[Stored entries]

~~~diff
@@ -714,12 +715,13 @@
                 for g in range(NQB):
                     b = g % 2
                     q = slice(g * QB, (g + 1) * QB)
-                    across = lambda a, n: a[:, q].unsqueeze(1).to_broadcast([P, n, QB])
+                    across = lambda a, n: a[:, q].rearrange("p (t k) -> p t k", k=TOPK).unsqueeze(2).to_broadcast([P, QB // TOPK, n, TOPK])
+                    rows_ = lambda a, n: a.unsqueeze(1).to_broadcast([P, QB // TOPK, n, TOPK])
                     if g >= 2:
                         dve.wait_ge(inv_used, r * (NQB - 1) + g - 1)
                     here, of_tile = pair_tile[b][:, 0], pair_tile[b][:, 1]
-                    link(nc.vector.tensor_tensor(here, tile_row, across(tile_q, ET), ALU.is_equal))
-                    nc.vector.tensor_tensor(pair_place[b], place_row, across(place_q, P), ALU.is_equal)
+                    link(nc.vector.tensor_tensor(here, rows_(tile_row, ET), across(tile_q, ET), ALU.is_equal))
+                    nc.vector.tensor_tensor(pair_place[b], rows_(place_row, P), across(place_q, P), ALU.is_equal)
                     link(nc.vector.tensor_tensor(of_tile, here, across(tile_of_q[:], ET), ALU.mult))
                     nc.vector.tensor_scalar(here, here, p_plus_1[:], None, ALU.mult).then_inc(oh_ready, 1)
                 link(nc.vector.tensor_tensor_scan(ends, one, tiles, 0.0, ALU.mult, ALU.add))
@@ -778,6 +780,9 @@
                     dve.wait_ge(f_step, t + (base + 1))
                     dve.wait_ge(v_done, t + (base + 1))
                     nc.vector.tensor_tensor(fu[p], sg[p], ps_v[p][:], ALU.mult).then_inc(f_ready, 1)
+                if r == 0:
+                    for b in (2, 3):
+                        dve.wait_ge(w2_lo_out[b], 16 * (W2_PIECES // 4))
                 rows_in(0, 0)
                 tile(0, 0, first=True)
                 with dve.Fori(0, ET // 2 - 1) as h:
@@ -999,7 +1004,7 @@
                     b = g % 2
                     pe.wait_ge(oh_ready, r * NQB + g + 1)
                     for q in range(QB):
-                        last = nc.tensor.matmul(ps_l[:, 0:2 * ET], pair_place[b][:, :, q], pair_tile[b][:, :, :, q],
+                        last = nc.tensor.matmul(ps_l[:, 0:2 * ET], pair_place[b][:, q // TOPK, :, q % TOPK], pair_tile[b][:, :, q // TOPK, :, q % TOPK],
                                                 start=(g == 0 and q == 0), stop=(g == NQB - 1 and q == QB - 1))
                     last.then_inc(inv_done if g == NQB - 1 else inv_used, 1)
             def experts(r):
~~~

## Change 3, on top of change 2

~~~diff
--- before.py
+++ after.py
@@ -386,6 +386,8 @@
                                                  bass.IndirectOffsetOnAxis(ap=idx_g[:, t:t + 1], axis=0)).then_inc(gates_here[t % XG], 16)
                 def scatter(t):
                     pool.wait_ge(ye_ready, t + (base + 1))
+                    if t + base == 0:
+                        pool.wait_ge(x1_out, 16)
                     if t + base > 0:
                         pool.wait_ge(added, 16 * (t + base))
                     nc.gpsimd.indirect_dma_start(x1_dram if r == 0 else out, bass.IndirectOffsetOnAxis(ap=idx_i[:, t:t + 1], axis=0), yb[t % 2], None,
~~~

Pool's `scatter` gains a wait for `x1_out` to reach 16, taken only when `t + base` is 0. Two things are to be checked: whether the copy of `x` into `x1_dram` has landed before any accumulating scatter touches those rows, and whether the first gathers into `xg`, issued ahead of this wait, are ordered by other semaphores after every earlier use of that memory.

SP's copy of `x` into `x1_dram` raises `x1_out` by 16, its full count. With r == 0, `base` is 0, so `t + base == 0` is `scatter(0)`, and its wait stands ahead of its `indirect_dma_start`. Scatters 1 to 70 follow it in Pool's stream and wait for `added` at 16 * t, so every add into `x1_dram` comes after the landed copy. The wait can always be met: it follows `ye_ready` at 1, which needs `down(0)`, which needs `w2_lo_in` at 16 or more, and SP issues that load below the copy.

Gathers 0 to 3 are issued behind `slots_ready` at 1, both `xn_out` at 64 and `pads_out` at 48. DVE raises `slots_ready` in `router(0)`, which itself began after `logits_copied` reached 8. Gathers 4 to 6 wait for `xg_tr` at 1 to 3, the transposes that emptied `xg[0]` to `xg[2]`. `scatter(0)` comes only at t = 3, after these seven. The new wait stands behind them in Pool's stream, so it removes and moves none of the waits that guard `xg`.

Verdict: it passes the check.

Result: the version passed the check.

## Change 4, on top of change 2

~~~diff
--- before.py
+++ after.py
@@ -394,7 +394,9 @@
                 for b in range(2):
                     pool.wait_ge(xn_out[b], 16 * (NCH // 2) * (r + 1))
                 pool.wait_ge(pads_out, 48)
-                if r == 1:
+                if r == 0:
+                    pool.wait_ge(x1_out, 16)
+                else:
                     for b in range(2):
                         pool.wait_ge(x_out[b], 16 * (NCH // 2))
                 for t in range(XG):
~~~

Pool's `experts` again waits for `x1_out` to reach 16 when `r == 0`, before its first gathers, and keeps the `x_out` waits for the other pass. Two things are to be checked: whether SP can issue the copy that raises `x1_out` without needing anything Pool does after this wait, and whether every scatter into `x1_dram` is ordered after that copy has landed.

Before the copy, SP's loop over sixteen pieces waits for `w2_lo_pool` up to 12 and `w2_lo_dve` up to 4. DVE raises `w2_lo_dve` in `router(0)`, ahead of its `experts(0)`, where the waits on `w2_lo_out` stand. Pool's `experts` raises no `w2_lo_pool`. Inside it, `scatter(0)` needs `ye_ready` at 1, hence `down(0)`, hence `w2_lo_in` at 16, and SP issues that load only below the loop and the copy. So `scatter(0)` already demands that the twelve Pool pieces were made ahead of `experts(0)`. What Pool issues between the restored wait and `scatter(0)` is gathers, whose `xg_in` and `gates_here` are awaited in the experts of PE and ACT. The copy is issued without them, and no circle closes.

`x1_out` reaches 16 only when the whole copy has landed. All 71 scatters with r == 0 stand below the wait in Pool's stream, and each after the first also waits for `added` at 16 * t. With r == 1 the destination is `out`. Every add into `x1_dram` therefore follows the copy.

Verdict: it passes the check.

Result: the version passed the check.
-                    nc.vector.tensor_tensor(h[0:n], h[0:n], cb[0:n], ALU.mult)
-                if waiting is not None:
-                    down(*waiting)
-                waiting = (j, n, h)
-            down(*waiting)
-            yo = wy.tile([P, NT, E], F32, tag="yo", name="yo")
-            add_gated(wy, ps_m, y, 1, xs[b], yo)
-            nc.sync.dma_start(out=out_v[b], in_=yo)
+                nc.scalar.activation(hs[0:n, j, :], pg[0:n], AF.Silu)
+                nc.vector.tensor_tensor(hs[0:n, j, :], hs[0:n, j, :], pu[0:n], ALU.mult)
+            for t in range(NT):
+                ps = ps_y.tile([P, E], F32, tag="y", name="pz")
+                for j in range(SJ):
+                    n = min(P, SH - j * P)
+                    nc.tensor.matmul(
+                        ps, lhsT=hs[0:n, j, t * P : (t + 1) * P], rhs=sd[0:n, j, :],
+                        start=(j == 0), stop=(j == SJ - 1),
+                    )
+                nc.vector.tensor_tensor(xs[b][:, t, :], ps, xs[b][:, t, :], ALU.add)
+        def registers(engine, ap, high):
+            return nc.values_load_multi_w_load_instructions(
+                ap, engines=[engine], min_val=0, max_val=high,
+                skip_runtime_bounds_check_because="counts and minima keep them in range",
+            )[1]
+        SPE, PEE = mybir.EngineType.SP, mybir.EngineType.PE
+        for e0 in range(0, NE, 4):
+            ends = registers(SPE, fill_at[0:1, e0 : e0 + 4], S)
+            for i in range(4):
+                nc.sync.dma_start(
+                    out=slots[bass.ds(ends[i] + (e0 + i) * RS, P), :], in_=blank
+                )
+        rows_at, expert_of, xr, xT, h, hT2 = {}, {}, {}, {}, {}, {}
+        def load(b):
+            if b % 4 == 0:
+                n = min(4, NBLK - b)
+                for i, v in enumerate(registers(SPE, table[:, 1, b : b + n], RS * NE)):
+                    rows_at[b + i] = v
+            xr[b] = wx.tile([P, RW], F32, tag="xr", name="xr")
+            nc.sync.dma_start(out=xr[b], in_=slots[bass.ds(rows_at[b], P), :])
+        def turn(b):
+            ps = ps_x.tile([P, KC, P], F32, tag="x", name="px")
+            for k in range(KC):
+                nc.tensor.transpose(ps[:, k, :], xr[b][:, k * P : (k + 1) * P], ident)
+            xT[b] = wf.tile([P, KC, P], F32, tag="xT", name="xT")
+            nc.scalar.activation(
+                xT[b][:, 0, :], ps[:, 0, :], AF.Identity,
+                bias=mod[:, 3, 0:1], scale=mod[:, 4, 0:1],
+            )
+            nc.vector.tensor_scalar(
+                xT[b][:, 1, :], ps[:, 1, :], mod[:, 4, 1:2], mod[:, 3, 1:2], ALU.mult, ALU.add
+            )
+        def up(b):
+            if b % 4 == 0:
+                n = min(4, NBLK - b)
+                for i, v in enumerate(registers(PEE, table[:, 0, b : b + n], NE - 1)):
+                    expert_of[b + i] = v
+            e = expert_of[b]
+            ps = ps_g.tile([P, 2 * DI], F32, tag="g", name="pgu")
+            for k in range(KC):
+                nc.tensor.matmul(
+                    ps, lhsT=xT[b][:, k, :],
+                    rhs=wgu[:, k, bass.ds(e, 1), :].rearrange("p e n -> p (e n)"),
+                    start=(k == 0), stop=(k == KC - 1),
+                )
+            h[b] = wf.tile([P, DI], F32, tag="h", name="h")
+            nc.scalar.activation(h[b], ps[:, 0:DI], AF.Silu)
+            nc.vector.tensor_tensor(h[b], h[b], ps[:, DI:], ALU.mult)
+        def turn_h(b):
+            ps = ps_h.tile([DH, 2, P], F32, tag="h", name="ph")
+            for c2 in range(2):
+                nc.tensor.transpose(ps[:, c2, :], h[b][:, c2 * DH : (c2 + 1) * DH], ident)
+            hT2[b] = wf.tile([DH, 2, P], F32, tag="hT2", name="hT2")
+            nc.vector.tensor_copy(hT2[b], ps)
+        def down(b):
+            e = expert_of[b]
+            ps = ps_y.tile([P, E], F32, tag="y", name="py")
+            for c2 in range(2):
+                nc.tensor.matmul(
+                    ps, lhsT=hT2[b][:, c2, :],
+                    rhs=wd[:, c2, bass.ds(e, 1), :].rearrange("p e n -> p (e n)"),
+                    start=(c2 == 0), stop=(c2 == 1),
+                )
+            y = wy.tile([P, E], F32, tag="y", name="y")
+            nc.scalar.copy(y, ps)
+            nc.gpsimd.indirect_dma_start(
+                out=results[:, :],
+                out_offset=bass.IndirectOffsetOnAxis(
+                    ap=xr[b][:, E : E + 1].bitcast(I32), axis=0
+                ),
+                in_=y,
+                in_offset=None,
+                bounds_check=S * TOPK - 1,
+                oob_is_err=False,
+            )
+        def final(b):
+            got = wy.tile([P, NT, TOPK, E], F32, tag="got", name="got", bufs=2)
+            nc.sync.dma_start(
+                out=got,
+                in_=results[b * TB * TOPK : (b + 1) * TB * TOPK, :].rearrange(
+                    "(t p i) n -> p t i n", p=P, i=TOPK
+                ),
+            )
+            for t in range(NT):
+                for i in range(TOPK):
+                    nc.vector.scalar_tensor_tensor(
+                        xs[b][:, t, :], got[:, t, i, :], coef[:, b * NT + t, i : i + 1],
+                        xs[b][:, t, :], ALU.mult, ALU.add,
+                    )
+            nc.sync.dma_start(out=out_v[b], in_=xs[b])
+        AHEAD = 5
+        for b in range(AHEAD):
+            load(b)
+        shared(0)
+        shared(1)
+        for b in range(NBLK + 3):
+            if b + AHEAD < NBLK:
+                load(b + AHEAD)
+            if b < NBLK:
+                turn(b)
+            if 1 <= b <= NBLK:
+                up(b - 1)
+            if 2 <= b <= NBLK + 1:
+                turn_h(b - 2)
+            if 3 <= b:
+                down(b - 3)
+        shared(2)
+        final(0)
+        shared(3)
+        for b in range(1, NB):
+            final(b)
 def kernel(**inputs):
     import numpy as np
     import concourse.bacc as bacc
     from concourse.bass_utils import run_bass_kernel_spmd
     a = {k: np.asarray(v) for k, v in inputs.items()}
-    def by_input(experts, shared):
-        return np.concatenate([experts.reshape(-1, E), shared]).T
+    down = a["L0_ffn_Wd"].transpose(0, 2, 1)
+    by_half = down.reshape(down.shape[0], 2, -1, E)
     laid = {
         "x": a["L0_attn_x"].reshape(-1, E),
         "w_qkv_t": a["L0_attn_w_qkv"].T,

▸ PROBLEM
Go through the lines above. Select every one that has the string "enumerate".

▸ RESULT BELOW
+                for i, v in enumerate(registers(SPE, table[:, 1, b : b + n], RS * NE)):
+                for i, v in enumerate(registers(PEE, table[:, 0, b : b + n], NE - 1)):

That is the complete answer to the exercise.